WORK REQUEST: Return every line in the entries below where the word "been" shows up.

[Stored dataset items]
==========

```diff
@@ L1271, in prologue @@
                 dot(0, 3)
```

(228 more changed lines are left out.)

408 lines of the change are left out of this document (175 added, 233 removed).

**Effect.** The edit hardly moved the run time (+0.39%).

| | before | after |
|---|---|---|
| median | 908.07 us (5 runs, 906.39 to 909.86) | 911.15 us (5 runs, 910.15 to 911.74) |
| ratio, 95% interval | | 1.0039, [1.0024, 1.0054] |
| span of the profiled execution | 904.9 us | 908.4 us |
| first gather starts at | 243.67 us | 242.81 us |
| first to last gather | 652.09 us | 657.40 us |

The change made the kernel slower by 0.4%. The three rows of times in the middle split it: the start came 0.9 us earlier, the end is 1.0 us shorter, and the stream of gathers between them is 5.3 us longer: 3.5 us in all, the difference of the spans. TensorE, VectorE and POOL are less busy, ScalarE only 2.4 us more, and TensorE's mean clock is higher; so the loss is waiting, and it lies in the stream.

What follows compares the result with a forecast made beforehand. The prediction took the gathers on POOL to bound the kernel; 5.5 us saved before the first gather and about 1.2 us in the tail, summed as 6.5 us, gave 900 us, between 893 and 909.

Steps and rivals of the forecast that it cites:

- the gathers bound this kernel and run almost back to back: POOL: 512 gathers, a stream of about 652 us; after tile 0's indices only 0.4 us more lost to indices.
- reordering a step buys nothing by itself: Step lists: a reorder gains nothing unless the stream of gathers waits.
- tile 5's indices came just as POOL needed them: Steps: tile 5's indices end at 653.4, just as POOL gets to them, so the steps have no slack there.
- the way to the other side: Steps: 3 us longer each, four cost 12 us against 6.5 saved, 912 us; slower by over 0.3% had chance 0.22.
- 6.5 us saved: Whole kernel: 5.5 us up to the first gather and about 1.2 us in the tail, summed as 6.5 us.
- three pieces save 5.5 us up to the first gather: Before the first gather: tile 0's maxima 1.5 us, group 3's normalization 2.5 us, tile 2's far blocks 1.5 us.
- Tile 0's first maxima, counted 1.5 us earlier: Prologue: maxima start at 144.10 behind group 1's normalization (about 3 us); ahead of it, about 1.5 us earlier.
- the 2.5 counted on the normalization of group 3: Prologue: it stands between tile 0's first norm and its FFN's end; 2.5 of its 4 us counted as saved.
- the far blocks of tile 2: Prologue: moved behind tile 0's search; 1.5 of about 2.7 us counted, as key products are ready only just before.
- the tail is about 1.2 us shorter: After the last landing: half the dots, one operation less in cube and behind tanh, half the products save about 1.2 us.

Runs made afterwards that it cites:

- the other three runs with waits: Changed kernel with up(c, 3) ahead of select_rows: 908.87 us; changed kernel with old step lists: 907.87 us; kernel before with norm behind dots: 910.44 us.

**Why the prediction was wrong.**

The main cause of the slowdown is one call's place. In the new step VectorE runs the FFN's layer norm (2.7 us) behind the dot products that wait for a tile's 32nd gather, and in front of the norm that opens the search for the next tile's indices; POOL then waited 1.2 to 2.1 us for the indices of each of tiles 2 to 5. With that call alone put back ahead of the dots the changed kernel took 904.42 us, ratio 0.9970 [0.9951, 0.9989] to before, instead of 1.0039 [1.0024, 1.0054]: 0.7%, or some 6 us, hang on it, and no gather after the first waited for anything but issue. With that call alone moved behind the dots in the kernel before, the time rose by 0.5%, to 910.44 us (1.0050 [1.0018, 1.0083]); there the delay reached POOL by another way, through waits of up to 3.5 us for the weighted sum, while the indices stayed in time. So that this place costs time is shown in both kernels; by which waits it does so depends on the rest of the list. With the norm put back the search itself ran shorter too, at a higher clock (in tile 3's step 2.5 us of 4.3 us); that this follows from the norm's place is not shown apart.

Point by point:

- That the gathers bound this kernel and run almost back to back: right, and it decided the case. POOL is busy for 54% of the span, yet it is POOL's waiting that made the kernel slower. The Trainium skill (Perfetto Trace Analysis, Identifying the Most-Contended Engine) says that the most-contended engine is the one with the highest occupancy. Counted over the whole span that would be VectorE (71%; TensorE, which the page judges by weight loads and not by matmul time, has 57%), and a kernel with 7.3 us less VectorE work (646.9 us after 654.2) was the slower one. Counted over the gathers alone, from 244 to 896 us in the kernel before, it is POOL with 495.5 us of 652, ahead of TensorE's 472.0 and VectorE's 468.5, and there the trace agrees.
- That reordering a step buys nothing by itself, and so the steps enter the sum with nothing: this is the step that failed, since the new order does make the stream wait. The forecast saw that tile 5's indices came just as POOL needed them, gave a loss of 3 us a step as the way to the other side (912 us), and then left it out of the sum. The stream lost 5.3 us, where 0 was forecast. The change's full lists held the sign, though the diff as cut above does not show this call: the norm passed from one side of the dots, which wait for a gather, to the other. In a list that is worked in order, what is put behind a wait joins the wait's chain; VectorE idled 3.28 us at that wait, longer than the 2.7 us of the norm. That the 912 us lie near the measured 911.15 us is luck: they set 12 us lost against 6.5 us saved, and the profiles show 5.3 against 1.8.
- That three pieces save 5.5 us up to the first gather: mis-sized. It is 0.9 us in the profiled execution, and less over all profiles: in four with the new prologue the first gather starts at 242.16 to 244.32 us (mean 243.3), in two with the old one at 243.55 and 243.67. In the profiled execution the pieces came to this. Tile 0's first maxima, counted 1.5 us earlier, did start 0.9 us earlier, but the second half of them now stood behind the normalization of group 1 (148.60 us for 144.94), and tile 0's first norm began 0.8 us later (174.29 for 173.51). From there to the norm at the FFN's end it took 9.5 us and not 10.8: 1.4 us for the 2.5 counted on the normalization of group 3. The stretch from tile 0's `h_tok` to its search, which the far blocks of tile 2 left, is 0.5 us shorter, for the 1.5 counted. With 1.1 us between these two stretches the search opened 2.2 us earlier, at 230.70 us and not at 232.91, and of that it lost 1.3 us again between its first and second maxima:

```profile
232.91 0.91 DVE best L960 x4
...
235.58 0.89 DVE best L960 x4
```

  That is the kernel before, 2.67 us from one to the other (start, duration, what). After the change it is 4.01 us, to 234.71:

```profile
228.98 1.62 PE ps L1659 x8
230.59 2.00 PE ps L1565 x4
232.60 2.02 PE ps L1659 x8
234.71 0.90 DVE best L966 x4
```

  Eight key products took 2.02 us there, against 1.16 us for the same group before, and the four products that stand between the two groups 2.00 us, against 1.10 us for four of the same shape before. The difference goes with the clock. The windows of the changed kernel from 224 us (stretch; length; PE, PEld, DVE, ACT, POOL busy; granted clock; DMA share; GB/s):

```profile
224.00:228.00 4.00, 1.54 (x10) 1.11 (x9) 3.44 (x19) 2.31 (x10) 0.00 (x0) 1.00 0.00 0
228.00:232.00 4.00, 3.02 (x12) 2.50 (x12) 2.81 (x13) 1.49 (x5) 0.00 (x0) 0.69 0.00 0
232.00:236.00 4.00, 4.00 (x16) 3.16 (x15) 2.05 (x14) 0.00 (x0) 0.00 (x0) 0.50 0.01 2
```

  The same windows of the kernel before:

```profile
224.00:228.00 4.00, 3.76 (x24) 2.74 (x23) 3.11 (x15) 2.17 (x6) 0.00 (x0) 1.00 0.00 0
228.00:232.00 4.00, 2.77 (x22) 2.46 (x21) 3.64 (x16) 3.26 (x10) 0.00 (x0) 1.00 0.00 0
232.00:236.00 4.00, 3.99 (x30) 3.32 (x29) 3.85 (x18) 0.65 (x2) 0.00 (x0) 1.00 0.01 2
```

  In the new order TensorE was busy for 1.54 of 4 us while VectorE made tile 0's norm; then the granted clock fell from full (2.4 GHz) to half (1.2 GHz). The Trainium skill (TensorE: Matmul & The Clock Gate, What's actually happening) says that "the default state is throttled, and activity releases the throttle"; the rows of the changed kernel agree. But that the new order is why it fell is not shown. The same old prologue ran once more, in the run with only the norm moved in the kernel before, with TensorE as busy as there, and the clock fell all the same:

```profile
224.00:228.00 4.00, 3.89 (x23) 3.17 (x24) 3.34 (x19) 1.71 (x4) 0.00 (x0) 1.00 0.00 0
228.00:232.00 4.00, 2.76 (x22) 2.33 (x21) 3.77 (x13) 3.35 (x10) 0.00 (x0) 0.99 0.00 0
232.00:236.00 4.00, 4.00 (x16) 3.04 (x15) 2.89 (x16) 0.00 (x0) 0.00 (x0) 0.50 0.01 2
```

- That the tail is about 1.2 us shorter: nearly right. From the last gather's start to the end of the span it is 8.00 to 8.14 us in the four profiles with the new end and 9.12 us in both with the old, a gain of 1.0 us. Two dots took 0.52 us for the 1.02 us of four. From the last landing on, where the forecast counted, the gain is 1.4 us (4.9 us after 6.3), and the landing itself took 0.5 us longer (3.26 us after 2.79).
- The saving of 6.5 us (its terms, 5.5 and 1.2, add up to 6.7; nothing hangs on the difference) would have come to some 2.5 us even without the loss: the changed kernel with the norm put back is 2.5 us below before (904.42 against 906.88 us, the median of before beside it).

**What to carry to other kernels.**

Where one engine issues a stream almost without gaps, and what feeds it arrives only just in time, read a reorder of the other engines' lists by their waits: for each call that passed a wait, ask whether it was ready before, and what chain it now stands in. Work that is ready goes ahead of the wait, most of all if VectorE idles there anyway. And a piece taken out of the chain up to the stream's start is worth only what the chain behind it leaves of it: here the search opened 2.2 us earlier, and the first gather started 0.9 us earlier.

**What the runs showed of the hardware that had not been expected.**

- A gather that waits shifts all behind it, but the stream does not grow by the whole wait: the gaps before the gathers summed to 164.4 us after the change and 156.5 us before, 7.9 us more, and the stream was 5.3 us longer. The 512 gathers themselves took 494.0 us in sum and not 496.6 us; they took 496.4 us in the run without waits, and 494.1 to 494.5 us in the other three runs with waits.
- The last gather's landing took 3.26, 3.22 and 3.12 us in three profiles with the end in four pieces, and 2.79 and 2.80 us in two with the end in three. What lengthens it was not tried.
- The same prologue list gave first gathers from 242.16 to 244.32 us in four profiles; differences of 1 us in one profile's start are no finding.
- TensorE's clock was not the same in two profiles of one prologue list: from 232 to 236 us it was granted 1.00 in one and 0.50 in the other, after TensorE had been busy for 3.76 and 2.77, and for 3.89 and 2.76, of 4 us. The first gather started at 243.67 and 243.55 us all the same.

==========

PROBLEM SOLUTION:
**What the runs showed of the hardware that had not been expected.**
- TensorE's clock was not the same in two profiles of one prologue list: from 232 to 236 us it was granted 1.00 in one and 0.50 in the other, after TensorE had been busy for 3.76 and 2.77, and for 3.89 and 2.76, of 4 us. The first gather started at 243.67 and 243.55 us all the same.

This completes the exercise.